A machine learning framework for screening phenyl phthalimide derivatives as corrosion inhibitors based on dataset generated by DFT and molecular dynamics simulations

2025-12-23

Jaka Fajar Fatriansyah, Irma Hartia Tihara, Mohammad Rayhan Ramadano, Andreas Federico, Agrin Febrian Pradana, Siti Norasmah Surip, Nicolas Gascoin,
A machine learning framework for screening phenyl phthalimide derivatives as corrosion inhibitors based on dataset generated by DFT and molecular dynamics simulations,
Results in Engineering,
Volume 28,
2025,
107350,
ISSN 2590-1230,
https://doi.org/10.1016/j.rineng.2025.107350.
(https://www.sciencedirect.com/science/article/pii/S259012302503405X)

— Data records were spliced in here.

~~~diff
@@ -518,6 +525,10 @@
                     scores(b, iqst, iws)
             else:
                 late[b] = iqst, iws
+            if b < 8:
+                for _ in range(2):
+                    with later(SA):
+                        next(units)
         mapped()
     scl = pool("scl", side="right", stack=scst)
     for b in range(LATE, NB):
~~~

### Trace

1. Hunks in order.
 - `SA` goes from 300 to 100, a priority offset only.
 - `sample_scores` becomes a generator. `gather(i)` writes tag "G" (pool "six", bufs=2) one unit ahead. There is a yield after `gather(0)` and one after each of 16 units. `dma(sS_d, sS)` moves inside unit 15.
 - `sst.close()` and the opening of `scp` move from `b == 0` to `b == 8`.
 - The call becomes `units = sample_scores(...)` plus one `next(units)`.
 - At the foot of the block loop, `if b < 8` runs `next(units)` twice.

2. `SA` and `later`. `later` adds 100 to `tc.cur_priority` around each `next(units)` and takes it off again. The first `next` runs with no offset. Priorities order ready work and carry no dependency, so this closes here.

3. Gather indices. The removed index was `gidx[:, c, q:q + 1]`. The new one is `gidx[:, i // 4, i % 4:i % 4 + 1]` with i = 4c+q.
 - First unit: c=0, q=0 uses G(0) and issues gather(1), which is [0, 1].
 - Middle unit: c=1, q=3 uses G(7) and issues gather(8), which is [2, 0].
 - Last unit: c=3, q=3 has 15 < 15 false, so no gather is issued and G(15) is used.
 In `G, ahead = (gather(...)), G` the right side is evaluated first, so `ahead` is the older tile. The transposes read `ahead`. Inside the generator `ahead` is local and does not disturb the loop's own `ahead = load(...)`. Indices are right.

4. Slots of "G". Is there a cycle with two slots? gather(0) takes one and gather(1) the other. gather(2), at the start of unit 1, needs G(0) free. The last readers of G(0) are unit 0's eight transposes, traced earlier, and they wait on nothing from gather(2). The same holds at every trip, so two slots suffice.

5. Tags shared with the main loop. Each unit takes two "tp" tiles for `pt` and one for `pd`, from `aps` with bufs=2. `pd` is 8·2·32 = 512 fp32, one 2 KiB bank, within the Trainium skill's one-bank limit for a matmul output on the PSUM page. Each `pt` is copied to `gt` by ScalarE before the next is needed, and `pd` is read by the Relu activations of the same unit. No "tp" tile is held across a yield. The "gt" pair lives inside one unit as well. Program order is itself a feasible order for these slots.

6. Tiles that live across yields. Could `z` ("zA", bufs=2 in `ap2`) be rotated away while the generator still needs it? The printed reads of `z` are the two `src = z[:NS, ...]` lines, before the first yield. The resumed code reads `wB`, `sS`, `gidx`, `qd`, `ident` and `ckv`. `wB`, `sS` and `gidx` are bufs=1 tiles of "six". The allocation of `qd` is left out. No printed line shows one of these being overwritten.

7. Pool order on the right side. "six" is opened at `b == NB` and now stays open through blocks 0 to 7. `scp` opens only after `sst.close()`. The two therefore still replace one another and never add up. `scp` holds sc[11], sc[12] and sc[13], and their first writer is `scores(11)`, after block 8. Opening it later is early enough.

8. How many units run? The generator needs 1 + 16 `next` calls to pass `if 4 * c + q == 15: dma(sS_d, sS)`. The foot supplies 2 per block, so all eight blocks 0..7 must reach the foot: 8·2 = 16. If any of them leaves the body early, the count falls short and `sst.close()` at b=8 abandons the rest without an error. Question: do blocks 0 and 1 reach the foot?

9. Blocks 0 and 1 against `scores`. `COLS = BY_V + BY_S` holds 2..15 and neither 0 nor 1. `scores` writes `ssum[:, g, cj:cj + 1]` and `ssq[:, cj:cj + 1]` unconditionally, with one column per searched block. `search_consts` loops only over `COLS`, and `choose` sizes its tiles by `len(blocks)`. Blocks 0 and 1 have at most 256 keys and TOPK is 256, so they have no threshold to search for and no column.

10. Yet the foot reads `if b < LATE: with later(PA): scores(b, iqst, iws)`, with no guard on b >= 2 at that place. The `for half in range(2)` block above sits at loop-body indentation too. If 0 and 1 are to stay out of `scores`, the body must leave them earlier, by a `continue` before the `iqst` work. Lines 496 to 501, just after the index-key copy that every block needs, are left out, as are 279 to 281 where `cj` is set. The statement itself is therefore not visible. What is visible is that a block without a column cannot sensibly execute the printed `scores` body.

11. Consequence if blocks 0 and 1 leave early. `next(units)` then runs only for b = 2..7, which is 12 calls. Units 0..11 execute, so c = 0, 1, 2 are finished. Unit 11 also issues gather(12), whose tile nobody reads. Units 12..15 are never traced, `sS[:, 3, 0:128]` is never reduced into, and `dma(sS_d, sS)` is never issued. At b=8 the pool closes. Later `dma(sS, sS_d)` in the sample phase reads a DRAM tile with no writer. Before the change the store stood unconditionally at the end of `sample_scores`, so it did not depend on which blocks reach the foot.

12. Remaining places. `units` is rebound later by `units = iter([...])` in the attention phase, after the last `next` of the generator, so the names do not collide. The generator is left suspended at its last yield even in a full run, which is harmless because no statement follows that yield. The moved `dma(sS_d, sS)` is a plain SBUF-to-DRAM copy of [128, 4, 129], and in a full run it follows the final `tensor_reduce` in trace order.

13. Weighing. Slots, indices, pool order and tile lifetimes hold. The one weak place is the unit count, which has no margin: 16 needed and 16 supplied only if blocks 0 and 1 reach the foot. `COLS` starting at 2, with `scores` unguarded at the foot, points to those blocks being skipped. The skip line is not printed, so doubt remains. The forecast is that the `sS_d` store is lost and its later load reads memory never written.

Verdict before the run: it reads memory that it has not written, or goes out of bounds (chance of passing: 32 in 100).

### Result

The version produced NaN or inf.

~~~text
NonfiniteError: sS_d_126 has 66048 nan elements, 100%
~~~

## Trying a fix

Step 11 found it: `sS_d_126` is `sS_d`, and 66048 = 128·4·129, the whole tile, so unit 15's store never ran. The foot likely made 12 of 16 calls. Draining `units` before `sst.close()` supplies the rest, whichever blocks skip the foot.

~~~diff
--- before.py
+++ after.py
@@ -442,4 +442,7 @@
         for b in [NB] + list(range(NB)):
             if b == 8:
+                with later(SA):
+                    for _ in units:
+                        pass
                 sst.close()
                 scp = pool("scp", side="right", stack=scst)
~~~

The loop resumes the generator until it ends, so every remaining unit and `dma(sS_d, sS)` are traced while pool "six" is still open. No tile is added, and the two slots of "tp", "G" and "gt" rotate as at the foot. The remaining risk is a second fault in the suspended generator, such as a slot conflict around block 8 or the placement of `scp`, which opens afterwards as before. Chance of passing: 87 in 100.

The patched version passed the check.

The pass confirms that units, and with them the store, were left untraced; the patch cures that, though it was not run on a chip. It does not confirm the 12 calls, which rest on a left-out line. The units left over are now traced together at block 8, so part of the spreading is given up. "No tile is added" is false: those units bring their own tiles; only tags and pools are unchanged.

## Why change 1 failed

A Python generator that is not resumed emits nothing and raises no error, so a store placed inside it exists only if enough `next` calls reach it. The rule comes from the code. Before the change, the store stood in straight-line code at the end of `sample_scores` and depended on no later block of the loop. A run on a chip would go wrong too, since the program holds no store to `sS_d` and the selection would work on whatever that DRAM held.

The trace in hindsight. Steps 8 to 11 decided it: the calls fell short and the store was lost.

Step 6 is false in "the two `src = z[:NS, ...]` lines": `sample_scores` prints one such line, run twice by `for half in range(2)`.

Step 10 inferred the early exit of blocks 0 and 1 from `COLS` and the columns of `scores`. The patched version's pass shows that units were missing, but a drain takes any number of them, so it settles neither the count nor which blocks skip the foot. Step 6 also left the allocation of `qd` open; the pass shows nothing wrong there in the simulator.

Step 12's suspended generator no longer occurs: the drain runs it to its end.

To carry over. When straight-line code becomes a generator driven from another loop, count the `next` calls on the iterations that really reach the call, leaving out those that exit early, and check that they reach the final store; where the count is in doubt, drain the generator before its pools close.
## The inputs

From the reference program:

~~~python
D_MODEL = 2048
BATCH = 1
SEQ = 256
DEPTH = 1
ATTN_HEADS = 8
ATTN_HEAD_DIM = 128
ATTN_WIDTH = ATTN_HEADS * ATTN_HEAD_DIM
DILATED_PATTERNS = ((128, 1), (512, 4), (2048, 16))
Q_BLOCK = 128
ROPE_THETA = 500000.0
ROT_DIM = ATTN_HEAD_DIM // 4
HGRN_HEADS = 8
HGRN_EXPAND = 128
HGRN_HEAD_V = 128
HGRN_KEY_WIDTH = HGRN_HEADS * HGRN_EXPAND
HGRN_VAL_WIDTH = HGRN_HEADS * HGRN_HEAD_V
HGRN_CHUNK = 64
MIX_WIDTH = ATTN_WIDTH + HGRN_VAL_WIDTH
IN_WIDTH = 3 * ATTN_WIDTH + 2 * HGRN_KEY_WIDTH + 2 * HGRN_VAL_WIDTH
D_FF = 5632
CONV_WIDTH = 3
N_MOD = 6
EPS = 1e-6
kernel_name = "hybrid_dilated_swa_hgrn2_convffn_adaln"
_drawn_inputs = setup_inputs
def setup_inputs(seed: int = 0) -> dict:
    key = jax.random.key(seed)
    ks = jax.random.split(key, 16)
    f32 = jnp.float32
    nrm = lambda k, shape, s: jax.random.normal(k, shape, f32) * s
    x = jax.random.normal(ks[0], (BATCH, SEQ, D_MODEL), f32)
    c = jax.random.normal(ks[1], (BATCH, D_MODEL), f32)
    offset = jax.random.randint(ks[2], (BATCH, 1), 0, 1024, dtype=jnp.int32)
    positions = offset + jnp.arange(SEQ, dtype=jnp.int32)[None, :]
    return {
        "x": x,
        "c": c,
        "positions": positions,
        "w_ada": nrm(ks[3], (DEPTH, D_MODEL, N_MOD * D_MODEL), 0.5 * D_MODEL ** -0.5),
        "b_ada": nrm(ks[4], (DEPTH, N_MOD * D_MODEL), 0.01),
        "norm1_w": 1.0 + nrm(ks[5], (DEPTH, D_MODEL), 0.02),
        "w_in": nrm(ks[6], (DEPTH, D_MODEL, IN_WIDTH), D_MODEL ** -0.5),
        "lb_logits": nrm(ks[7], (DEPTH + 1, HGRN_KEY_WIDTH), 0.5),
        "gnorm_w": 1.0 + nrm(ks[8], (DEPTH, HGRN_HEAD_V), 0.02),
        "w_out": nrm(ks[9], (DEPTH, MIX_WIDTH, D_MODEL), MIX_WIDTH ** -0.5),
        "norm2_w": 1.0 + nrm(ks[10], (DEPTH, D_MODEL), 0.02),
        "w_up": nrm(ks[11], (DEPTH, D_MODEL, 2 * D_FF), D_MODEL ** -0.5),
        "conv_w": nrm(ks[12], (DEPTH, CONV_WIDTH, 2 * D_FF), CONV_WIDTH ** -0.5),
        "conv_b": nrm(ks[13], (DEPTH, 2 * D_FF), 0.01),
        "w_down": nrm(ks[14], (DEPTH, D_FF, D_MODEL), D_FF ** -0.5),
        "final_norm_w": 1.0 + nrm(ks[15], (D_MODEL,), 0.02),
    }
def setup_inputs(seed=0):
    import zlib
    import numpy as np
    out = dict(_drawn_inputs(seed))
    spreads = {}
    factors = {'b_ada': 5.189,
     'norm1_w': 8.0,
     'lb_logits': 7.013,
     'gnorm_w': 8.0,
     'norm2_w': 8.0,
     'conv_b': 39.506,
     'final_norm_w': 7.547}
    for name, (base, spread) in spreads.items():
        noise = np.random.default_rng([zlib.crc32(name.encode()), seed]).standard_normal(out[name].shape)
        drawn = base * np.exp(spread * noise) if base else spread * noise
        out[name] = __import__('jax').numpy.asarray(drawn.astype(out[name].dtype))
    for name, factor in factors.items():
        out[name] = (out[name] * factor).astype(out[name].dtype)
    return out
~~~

Abstract: Corrosion in metals, especially carbon steel, incurs substantial economic losses, estimated at 2.5 trillion USD per year, or 3.4% of the global GDP. This research examines the corrosion inhibition efficacy of 284 phenyl phthalimide derivatives through computational techniques and machine learning. The electronic structure properties, comprising EHOMO (mean: -6.36 eV, standard deviation: 0.49 eV), ELUMO (mean: -2.41 eV, standard deviation: 0.30 eV), and adsorption energy (mean: -171.23 kJ/mol, standard deviation: 27.50 kJ/mol), were determined through Density Functional Theory (DFT) and Molecular Dynamics (MD) simulations, and correlated with experimentally obtained inhibition efficiency. Various machine learning models, such as Artificial Neural Networks (ANN), K-Nearest Neighbors (KNN), Support Vector Machines (SVM), and XGBoost, were utilized, with ANN demonstrating the highest prediction accuracy, reaching R² values of 93.18% for EHOMO and 91.12% for ELUMO. The complex relationship between molecular descriptor and electronic properties makes ANN perform better than XGBoost and XTRees. SHAP and PFI studies of feature importance revealed that descriptors B06[C-N] (PFI score: 0.016) and qnmax (PFI score: 0.009) are essential for inhibitor efficacy. Correlation-based filtering for feature reduction revealed that models utilizing a diminished set of 1,078 descriptors (down from 5,627) maintained robust performance, attaining a R² score of 91.47% for EHOMO. These findings create a strong computational framework for the screening and optimization of corrosion inhibitors, minimizing reliance on experimental trials and facilitating cost-effective, scalable synthesis of customized inhibitors. Subsequent efforts will be focused on experimental validation and the implementation of this methodology in more extensive chemical contexts.